Ce monde rêve de choses futiles, me disais-je.
Plus que futiles, moins que futiles.
Des choses sans épaisseur et sans poids, me disais-je.
Des choses sans substance, fastidieuses.
Ce sont des rêves fastidieux.
Et il est fastidieux même d’en parler.
Fastidieux même d’y penser.
Ce monde fait un long rêve fastidieux.
Ce monde est une vieille baleine fastidieuse, me disais-je. Je ne veux même pas savoir ce qu’elle recèle en ses entrailles, me disais-je.
On ne rêve même plus de naufrage, me disais-je.
Mais, on est en mai, me dis-je soudain.
Enfin, je me disais cela hier déjà. Et l’on était en mai depuis un jour encore.
Hier déjà, je m’étais dit qu’il fallait écrire.
Non, c’est mal dit: je m’étais dit qu’écrire était la seule chose possible. La seule chose pas trop horrible.
Malheureusement c’était déjà presque impossible.
C’était atroce, forcément.
Mais, idéalement, c’était la chose à faire.
Et je m’étais dit que j’aurais pu écrire autre chose.
Des histoires, par exemple.
Laisser des histoires se développer, croître et multiplier, en parallèle.
Voir ce qui allait advenir. Ce qui pourait. Ce que l’on eût aimé.
Bien sûr, ce serait long.
Sans doute interminable.
Mais il n’y avait rien d’autre à faire.
Et certainement, cela n’intéresserait personne.
Mais celà c’était encore une autre question.
Et puis, personne, c’était déjà beaucoup de monde, tant il y avait de monde dans ce monde sans rêve.
Ecrire était encore la moins futile des futilités, bien qu’écrire ne fût que futile.
Et peu importe, me dis-je, m’étais-je dit.

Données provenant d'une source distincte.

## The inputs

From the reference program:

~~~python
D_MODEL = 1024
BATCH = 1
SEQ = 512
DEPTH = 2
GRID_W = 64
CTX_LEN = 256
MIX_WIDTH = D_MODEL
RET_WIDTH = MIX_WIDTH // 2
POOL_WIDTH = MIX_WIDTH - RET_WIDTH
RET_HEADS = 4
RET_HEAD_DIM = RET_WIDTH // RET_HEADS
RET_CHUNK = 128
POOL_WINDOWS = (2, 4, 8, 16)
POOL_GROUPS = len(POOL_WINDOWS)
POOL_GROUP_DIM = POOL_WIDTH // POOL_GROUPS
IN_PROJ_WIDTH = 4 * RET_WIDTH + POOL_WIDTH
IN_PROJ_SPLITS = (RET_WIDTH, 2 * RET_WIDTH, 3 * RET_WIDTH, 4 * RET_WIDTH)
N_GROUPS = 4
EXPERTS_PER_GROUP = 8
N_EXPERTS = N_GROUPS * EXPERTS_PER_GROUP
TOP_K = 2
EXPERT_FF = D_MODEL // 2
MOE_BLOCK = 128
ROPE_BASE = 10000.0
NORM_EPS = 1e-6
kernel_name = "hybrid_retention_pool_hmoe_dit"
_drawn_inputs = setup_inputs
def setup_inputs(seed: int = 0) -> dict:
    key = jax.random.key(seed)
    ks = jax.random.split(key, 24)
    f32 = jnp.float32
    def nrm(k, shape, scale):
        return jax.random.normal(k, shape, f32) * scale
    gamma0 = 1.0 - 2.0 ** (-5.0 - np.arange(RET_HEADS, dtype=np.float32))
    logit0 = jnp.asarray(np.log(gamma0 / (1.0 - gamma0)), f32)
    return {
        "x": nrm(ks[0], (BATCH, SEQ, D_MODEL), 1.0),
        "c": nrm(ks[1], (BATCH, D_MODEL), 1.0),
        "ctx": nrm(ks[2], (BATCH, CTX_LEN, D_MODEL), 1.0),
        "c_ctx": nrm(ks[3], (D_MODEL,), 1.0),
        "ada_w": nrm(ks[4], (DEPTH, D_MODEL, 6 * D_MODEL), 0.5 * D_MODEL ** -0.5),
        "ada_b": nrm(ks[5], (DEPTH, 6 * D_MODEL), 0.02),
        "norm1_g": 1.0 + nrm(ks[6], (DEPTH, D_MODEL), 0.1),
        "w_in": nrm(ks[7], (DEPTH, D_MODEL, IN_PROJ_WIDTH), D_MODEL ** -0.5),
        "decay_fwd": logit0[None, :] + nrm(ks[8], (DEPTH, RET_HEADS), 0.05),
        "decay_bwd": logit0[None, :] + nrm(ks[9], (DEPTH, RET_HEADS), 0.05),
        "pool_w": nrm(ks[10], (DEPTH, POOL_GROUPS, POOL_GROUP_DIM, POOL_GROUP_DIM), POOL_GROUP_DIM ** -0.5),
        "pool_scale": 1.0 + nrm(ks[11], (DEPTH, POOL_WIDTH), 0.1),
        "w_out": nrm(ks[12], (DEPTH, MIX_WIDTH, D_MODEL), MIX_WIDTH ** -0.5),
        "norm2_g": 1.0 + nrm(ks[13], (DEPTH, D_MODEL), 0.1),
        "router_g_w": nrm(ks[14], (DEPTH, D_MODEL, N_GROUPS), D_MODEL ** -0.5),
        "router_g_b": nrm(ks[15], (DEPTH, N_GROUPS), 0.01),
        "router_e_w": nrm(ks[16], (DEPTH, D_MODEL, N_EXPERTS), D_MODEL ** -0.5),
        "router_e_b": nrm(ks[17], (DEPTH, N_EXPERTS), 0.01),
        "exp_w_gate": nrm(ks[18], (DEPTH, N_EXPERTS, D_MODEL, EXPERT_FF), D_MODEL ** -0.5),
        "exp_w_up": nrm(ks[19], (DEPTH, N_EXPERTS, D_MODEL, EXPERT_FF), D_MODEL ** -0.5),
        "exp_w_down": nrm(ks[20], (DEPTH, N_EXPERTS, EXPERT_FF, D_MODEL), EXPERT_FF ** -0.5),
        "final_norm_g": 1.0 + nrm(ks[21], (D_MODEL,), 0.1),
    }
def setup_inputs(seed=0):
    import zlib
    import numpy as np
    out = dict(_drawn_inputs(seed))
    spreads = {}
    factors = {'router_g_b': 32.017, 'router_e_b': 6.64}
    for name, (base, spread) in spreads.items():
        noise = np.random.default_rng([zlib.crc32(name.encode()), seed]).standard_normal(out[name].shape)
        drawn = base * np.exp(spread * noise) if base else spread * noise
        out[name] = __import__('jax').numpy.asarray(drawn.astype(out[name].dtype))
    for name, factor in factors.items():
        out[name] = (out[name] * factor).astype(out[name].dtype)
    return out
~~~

Il suffit, me dis-je, avais-je pensé.
Et il faut. Il fallait. Il aurait fallu.
C’était ainsi, en vacances. On ne savait plus très bien départager le futile du nécessaire.
Et l’on se levait matin, pourtant.
Et l’on se couchait tôt.
On s’effondrait, faudrait-il dire.
Imposible de se concentrer.
Trop de choses futiles et obsédantes dont même parler décourage, auxquelles même penser semble épuisant.
Je m’aperçois que cela semble abstrait, mais cela ne l’est pas.
Seulement même donner un exemple est hors de question.
Ne donne pas d’exemple, me dis-je fermement.
Sinon, nous avions fait sept ou huit heures de route facile le premier mai.
C’avait été comme d’une fleur.
Et puis, le soleil, la chaleur, le printemps.
Mais après il n’avait plus fait aussi beau.
Nous étions beaucoup restés à l’intérieur.
Etions à peine sortis.
Ne pas rentrer dans les détails.
J’avais un travail à faire et je calculais les découverts d’un compte sur l’autre.
L’angoisse matérielle molle m’empêchait d’être hospitalier à la futilité qu’il m’eût été donné de produire, eussent les conditions matérielles été autres, eussent mes conditions psychiques été autres, mais les conditions sont les conditions et tout cela n’a pas de sens.
Les enfants font trop de bruit, me dis-je.